Likewise, if you’re inviting some friends over for dinner, it’s always best to check if there are certain foods they can’t eat – or would prefer not to eat – before you decide on your menu.
Often, the easiest way to accommodate a variety of dietary needs is to incorporate dishes everyone can safely tuck into. Sometimes it can be enough to tweak some old favourites in order to produce a meal most can enjoy.
Gluten-free dining
Gluten is often included in the most inconspicuous products, so a vigilant eye when scanning food labels is always required when you shop for gluten-free goods.
ver the past few years there has been a surge in the availability of gluten-free products on our supermarket shelves, making it easier to spot products which are safe for those with coeliac disease or for those choosing to follow a gluten-free diet.
Gluten tends to be included in many desserts but there are plenty of delicious puddings that can be made without an ounce of flour – meringues with chantilly cream and berries, flourless chocolate cakes or poached pears served with a dollop of yoghurt are just a few.
These desserts would happily be devoured by anyone.
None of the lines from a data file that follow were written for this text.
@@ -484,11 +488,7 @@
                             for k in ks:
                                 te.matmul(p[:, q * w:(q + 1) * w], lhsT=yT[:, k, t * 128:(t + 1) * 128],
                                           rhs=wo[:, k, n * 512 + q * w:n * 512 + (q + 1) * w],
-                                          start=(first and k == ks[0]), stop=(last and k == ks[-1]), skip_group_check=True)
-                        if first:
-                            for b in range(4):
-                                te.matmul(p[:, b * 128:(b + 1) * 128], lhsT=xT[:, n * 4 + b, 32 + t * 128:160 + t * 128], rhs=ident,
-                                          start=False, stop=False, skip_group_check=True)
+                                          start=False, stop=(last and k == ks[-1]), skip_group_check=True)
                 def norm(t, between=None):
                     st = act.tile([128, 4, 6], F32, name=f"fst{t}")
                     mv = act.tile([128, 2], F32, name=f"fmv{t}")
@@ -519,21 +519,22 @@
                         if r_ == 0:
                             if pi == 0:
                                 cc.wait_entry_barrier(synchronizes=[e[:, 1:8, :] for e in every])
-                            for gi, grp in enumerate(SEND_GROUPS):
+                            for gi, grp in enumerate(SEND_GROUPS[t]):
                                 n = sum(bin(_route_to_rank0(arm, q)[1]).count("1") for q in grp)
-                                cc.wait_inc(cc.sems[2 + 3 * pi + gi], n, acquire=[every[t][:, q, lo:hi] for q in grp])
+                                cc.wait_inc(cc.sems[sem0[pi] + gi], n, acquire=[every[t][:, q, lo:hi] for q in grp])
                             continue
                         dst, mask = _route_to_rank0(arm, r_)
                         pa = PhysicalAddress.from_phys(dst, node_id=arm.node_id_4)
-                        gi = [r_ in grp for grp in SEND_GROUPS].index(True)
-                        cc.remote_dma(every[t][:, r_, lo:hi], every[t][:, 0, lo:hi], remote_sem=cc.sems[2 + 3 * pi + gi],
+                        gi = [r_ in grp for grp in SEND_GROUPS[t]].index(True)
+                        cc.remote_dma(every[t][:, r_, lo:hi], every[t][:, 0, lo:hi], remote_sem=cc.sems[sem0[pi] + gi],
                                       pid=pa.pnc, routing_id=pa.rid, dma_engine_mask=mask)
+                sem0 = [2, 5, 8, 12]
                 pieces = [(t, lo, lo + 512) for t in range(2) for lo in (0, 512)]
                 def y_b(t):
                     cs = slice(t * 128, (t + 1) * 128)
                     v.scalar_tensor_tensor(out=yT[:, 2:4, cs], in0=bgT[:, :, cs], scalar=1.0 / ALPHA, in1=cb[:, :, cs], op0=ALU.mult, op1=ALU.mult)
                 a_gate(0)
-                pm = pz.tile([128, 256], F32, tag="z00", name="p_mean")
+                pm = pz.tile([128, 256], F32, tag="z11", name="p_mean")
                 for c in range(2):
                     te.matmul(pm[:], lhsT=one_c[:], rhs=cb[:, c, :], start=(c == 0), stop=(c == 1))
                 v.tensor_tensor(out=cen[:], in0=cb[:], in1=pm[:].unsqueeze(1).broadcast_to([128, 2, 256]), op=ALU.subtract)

For dishes which are traditionally made with bread – for example, bread sauce or fresh herb stuffing – gluten-free bread can be used or you can substitute the bread for polenta, rice, or potatoes (as I’ve suggested in the stuffing recipe below).
Dairy-free dining
As with gluten-free products, there are now butter and milk alternatives on the market which can easily be substituted for regular butter and milk in many recipes. If you or one of your family is following a vegetarian or vegan diet, a flavoursome vegetable nut roast or mushroom tart would work wonderfully as a main and is equally delicious as a side for the meat-eaters around the table.
There will be some dietary restrictions that make it more difficult to cook a one-pot-suits-all dinner but when the focus is on fresh, wholesome, processed-free ingredients, the option for something very delicious is always a possibility.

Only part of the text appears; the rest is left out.